In terms of Crs and Rrs, the solution of Eqt. 2 must lie on a path traced by the known Paw(tk) on the solution surface. This is shown in Fig. 1 (top) as path (A) for Paw(tk) = 27 cmH2O where point 'a' is the yet unknown solution of Eqt. 2. Projecting path (A) onto the Crs-Rrs plane generates path (B). This function narrows the possible combination of Crs and Rrs values capable of satisfying Eqt. 2. It is developed by noting the values for (Cn, Rn) of solution matrix elements where Paw(Cn, Rn) = Paw(tk).
It remains to identify solution point ‘b’ that uniquely defines Crs and Rrs for the breath under consideration. This is accomplished by generating a series of Crs-Rrs function, one for each set of Paw(t), ΔV(t), Faw(t), and PEEPa measurements made during insufflation. Point ‘b’ is identified by the intersection of these Crs-Rrs function, assuming that Crs and Rrs have constant values.
It is known, however, that Crs and Rrs in ARDS patients vary early in inspiration as unstable alveoli open and conducting airways distend [10]. However, as lung volume increases past a lower inflection point (LIP), defined here as ΔVLIP, both variables achieve steady state values until reaching an upper inflection point (UIP), defined as ΔVUIP, where over-distention might occur. It is reasonable, therefore, to expect all Crs-Rrs functions generated for insufflation lung volumes ΔVLIP < ΔV(t) < ΔVUIP to intersect at a point ‘b’ that uniquely defines Crs and Rrs for the breath.
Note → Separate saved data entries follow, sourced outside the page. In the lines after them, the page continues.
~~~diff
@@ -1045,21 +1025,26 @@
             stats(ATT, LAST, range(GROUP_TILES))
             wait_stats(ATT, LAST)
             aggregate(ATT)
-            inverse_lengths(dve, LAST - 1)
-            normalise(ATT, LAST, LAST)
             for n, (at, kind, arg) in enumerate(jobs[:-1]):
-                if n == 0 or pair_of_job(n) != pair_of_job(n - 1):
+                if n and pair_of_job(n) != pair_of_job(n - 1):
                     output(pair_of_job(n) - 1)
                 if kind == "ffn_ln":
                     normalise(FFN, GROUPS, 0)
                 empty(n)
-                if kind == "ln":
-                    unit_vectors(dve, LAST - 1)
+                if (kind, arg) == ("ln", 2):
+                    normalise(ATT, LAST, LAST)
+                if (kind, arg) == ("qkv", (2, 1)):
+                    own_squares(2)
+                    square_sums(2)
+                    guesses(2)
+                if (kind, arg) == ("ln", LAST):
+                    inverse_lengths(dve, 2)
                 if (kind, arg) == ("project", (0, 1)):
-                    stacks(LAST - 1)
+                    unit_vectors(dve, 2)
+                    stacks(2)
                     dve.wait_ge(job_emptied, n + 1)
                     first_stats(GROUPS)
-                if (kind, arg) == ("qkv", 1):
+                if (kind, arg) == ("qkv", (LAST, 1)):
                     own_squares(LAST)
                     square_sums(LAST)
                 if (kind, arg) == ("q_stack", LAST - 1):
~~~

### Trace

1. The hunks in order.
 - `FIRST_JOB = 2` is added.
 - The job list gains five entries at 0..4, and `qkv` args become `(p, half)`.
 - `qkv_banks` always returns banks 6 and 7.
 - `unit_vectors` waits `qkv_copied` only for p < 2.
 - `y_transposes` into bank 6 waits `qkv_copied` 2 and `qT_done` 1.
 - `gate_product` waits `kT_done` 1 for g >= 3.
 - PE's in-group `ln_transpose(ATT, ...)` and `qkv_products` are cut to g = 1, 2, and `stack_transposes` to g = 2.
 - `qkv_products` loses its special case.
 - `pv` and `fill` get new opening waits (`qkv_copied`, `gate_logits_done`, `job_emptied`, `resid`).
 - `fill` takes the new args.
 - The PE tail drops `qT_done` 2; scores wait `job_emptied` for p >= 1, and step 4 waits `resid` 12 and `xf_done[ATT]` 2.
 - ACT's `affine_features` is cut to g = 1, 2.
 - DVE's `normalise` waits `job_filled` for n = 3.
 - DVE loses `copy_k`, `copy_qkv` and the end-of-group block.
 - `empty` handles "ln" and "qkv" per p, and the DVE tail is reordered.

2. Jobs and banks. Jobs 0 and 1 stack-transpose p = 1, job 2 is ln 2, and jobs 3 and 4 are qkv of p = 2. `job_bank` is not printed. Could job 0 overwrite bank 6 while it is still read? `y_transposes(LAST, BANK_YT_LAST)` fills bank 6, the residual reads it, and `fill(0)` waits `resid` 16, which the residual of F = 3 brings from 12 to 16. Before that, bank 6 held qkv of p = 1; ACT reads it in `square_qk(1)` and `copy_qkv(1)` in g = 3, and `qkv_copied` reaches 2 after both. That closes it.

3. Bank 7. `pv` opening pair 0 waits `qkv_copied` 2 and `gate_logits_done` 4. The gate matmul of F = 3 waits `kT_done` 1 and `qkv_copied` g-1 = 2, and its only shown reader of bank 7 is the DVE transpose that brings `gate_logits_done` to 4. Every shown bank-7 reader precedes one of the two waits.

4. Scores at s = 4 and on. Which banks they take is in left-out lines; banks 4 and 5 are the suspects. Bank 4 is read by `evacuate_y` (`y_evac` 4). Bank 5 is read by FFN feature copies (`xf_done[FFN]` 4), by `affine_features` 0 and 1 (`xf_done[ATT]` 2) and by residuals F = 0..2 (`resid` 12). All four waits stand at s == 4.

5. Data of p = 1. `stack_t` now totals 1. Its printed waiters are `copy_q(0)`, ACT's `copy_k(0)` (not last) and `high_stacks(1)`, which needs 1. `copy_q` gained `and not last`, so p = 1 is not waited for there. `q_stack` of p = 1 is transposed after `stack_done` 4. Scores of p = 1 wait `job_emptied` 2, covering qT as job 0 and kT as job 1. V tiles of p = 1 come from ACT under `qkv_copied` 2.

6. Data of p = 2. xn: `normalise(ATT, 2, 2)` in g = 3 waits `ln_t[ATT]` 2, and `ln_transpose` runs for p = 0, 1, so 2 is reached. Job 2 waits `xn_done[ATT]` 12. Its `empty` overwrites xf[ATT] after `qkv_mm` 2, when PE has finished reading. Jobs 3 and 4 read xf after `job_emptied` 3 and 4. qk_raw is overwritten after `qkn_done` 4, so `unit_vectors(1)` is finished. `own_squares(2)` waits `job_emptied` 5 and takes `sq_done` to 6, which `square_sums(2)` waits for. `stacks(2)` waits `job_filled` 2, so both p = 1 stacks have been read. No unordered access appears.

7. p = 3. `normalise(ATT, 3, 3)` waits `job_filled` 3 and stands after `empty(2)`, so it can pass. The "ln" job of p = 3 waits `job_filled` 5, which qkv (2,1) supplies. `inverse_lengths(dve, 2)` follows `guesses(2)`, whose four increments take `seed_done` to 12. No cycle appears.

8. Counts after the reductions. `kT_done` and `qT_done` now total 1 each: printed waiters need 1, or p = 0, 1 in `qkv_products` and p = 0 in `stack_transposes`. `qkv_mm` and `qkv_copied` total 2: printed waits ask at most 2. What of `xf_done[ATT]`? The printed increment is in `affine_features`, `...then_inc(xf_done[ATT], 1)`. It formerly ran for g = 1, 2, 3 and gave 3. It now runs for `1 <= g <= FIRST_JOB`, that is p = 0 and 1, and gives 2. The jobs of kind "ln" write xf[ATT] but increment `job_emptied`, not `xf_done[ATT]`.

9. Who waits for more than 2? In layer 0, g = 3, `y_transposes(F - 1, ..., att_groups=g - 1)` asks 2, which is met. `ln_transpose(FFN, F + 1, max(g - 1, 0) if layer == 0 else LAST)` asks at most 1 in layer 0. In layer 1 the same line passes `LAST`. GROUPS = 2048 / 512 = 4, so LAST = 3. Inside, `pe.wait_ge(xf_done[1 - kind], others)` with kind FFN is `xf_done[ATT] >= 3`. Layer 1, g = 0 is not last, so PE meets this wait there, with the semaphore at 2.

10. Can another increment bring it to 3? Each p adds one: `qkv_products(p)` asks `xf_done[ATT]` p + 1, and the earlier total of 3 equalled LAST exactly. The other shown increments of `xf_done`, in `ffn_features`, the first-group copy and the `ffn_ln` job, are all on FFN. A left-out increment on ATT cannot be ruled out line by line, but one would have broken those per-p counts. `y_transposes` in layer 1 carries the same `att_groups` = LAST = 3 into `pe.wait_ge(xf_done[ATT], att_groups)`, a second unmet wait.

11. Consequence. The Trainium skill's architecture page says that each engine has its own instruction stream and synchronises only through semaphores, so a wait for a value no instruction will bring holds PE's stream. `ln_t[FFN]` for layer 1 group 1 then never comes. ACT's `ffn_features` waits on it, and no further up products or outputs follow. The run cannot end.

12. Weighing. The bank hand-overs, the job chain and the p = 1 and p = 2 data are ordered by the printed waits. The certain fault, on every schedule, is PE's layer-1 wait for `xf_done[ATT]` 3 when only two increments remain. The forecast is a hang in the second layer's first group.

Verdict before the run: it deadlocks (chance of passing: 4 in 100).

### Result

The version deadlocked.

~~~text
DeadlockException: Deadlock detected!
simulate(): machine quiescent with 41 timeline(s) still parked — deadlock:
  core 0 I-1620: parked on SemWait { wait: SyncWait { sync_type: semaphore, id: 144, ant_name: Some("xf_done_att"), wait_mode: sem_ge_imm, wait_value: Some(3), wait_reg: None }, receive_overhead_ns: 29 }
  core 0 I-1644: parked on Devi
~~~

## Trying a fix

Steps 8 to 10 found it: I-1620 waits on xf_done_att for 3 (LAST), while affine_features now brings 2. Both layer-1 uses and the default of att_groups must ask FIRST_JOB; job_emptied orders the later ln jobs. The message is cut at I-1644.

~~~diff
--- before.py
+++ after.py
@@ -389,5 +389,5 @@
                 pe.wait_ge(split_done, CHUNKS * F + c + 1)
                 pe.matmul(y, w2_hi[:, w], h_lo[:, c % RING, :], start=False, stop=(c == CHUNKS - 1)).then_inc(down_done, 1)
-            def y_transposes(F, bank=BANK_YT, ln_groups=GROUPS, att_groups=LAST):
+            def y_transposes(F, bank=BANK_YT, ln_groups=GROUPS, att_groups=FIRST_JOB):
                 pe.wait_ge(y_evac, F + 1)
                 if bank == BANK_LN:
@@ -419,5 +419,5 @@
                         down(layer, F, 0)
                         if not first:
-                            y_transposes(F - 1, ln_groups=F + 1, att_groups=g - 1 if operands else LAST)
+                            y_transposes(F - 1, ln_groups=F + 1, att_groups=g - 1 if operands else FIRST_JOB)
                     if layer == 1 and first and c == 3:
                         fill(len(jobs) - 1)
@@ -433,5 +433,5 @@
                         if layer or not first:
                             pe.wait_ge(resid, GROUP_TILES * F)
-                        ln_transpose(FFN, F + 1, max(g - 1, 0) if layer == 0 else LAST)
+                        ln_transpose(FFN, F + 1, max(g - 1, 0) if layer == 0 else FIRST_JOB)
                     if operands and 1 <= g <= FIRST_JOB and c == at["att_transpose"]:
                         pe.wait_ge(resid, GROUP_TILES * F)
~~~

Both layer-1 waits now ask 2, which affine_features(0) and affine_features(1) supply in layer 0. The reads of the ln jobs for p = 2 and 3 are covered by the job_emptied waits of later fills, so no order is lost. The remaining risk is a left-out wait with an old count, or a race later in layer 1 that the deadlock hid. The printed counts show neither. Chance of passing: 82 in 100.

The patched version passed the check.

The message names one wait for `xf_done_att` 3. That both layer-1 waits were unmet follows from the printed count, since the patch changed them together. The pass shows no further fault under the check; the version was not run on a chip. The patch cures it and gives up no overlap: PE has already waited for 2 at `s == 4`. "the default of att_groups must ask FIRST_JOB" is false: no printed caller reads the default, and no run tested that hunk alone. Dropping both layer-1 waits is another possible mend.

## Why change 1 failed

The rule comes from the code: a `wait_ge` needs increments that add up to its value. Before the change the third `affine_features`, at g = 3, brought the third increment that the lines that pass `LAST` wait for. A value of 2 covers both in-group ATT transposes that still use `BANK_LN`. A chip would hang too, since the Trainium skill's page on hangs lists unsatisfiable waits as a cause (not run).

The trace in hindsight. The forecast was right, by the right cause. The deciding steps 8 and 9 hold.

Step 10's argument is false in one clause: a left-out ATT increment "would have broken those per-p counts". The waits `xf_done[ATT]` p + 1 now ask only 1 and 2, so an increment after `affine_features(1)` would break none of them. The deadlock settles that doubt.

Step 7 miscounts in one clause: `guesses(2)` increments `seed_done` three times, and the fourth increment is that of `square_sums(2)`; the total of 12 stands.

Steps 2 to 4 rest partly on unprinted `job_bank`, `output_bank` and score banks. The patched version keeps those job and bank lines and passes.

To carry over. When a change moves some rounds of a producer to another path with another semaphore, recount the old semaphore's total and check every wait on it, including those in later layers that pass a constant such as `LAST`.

Figure 1 (bottom) shows a Crs-Rrs function family created with data from 15 different sampling times tk during a breath insufflation. The functions clearly identify Crs and Rrs by their intersection at Crs = 32.8 cmH20·mL− 1 and Rrs = 23.8 cmH2O·s· L− 1. In practice (inset graph Fig. 1B), the Crs-Rrs functions may not intersect exactly on the Crs-Rrs plane, perhaps the result of random variations in measurement or small changes in thoracic volume produced by the heart’s motion. Accordingly, the intersection point is best defined by the smallest standard deviation (σ) of Crs for all Crs-Rrs functions calculated along the Rrs axis.